Search the entries below for the word "relus", then copy each line in which it is found.

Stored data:
---------------

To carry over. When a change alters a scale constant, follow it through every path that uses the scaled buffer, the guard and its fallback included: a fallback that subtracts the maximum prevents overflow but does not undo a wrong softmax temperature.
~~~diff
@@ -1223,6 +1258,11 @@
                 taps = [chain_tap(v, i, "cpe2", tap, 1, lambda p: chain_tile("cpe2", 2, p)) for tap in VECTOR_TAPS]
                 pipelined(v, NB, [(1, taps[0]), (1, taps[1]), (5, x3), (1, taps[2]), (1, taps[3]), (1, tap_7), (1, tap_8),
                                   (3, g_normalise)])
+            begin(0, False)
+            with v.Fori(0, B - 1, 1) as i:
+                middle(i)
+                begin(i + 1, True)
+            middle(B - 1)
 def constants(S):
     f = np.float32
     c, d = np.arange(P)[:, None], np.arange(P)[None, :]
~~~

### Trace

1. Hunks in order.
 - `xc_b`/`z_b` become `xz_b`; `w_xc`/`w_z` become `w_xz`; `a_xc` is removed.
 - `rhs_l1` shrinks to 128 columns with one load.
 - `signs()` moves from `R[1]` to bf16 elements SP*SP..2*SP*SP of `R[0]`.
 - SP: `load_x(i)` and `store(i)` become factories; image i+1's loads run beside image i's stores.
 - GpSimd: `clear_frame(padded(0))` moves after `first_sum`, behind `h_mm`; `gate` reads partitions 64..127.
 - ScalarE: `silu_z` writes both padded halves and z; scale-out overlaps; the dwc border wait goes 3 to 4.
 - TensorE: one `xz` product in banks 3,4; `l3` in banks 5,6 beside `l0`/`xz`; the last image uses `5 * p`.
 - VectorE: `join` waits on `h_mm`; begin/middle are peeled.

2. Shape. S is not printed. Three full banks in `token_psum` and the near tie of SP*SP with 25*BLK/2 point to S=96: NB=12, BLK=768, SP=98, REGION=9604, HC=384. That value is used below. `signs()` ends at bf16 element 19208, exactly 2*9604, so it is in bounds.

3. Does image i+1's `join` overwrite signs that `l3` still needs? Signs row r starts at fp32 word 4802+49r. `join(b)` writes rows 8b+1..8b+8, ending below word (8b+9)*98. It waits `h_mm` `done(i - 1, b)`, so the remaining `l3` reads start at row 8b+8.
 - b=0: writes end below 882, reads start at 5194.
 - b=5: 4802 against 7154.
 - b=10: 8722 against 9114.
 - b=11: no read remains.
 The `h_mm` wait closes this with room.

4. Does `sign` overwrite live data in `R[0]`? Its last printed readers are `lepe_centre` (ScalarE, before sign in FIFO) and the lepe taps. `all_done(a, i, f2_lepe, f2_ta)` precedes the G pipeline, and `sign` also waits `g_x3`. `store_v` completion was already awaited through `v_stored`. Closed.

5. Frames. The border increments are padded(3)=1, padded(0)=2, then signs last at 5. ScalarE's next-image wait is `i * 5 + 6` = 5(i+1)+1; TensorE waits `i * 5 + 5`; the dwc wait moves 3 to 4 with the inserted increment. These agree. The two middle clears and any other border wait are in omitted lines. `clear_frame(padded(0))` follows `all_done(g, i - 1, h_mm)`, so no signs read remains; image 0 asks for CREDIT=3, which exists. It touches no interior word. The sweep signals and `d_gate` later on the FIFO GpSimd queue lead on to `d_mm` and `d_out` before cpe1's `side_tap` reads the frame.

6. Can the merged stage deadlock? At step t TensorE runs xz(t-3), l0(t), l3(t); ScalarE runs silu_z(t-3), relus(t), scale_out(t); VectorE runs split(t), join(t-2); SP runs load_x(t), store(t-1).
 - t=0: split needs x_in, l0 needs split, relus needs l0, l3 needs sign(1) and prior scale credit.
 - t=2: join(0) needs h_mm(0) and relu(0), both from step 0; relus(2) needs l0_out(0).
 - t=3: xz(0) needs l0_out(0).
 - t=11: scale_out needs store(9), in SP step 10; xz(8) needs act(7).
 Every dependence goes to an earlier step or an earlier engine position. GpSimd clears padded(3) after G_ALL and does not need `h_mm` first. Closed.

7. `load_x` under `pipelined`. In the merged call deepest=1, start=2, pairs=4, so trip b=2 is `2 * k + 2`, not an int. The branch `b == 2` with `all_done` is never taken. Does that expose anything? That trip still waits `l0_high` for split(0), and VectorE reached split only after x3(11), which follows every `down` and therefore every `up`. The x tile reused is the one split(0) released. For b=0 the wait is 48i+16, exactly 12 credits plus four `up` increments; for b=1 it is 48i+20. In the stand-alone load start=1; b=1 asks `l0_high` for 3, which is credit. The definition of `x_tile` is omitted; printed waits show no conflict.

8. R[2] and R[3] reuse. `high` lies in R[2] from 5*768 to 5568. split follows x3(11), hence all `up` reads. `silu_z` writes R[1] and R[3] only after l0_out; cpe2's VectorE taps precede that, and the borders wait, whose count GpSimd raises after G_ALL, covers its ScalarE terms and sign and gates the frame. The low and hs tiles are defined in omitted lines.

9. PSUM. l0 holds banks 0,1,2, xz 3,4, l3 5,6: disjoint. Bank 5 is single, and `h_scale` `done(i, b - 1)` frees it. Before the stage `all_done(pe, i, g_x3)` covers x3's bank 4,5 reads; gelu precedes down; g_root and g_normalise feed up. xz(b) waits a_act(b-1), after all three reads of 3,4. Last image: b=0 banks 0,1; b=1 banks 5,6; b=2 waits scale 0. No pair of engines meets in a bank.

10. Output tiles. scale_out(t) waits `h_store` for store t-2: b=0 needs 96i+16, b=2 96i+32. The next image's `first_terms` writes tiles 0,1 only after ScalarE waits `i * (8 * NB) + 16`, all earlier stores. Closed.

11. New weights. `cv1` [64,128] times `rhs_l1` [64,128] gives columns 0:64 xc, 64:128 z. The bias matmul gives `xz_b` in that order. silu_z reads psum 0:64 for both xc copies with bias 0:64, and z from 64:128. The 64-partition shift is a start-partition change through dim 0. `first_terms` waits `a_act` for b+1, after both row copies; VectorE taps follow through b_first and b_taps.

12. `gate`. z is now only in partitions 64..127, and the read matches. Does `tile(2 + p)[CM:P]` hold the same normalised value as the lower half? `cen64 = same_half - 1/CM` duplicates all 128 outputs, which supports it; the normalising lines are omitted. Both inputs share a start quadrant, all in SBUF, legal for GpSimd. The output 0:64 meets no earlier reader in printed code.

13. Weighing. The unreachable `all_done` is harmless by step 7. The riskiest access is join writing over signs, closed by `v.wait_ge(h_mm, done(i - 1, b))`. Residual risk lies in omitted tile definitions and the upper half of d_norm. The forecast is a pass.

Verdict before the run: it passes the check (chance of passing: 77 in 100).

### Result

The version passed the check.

---------------

**Output for this task**.
6. Can the merged stage deadlock? At step t TensorE runs xz(t-3), l0(t), l3(t); ScalarE runs silu_z(t-3), relus(t), scale_out(t); VectorE runs split(t), join(t-2); SP runs load_x(t), store(t-1).
 - t=0: split needs x_in, l0 needs split, relus needs l0, l3 needs sign(1) and prior scale credit.
 - t=2: join(0) needs h_mm(0) and relu(0), both from step 0; relus(2) needs l0_out(0).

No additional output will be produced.